Review: The Devil Inside

(Dir: William Brent Bell, 2012)

Why is it that recent films about exorcism have been so rubbish? Over the last two years there's been The Rite, which was terminally slow and uneventful, and before that the execrable The Last Exorcism which completely failed with a vaguely interesting concept. Even worse, both of these films lacked much in the way of horror, something pretty crucial to a film wanting to play with the devil. I recently wrote an admittedly lengthy blog post on what I think of current horror, in which I complained that I can’t go into a horror film these days without worrying that it will be awful. In the same post I also admitted to my fascination with Satanic based horror movies. Thus I went into The Devil Inside with very conflicting expectations.

The reality is I shouldn’t have bothered watching The Devil Inside. It's not a film worthy of my time and it's not worthy of your time either, and it just served to reinforce my thoughts that modern horror seems to be becoming more and more irrelevant.

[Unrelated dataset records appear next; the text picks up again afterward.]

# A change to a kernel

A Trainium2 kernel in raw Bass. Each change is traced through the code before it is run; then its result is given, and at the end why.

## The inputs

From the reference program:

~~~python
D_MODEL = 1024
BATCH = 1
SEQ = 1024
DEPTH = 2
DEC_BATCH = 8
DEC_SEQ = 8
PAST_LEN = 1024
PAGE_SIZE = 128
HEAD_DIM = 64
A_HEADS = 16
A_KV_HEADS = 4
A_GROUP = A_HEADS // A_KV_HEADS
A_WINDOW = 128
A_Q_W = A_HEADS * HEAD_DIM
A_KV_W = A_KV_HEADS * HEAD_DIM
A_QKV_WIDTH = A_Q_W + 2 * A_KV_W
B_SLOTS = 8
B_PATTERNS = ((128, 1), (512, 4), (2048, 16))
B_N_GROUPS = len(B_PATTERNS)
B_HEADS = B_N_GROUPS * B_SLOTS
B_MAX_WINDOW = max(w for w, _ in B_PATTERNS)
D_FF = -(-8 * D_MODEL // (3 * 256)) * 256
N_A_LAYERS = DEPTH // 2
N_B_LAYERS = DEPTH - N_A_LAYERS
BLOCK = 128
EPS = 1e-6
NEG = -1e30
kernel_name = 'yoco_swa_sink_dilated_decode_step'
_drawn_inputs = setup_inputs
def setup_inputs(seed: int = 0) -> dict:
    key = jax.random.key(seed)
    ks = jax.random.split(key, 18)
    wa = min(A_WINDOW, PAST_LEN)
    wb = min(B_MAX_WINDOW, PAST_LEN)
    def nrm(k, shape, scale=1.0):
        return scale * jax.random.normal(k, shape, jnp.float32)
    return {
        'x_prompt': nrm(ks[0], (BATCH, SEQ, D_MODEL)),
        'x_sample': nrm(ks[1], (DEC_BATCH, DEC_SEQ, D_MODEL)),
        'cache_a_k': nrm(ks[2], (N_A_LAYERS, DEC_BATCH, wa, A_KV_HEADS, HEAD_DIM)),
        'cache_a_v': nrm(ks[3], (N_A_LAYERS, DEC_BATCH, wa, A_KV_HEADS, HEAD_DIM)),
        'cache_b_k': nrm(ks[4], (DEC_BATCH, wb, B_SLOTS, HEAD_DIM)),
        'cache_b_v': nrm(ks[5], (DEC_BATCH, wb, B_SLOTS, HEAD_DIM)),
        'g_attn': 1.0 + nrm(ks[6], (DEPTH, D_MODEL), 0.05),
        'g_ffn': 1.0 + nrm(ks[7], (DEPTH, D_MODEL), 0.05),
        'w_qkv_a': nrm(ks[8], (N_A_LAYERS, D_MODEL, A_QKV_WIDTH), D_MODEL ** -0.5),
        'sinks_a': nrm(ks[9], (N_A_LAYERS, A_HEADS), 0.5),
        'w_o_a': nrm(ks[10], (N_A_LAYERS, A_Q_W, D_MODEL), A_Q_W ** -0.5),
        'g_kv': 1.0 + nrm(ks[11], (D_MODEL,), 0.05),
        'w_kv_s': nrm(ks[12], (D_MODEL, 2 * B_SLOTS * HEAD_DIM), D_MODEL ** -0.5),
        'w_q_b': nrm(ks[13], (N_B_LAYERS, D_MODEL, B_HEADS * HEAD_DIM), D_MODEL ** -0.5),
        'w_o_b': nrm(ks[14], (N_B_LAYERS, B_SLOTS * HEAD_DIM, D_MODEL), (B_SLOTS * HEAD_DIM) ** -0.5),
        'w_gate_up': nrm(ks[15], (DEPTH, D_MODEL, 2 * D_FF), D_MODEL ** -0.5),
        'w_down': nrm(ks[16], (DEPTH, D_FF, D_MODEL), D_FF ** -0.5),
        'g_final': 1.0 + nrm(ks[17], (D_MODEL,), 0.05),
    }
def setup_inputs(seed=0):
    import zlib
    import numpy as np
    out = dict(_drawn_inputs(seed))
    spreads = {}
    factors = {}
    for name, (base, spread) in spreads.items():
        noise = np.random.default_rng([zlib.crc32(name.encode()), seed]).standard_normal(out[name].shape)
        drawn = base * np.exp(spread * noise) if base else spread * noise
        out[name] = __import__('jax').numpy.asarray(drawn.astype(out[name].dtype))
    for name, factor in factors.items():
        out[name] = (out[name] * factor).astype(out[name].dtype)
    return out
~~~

I want to try and approach this fairly. The Devil Inside follows Isabella (Fernanda Andrade), who travels from the US to Rome to discover if her estranged mother (Suzan Crowley) really is possessed. The Catholic church locked her in a mental institution in Rome twenty years earlier after she killed three people during an exorcism being performed on her. Isabella also wants to learn more about this elusive topic and befriends two young priests in the city (Simon Quarterman and Evan Helmuth), both of whom are trained exorcists but have issues with the church’s blind and dismissive attitude on the subject.

Let’s talk some mild positives as there are a couple. Andrade was likeable in the lead role – there was nothing noteworthy about her performance but she made her character sympathetic. I appreciated that the film attempted to cover exorcism from a theological perspective and analyse it, even if it didn’t come across convincingly. The first exorcism has maybe one or two interesting elements to it, localised bleeding for example, amidst the hackneyed way it approaches things. Fortunately it’s a short film at only 83 minutes including credits, but despite that I was still getting bored. That’s all I can offer on the positive front, so where to start on the negatives...?

The story. The initial premise is solid but the route the story ends up going down is not. It’s all obvious and done in a manner that feels frustratingly dumb, leading to an ending which seems as if someone chose a completely random point in the film at which to place the end credits. The film literally just ends with no explanation and no conclusion, which makes you wonder if they run out of funding three quarters of the way through production, or they just gave up because they knew they were making a really bad film? Someone in the audience loudly exclaimed “what, is that it!? That’s how it ends!?” when the credits came up. There were only ten of us watching; if there’d been a bigger audience I would not have been surprised to hear mass booing. It’s a film desperately crying out for some creativity.

The horror. Or rather the lack of horror. The film wasn’t remotely scary or shocking even – it still amazes me that a film with this subject can achieve that. There's no real pay-off, which horror films need, and the filmmakers just threw in every exorcism cliché they could think of; yes there's a demonic voice and lots of swearing, yes there's ridiculous body contortions that just look stupid and yes of course things move and shake without anyone touching them. It just feels oh so tired and makes you beg for a new interesting way to show this. And no the mother isn't scary because she says nonsensical crap like "connect the cuts" and has an inverted crucifix on her bottom lip. 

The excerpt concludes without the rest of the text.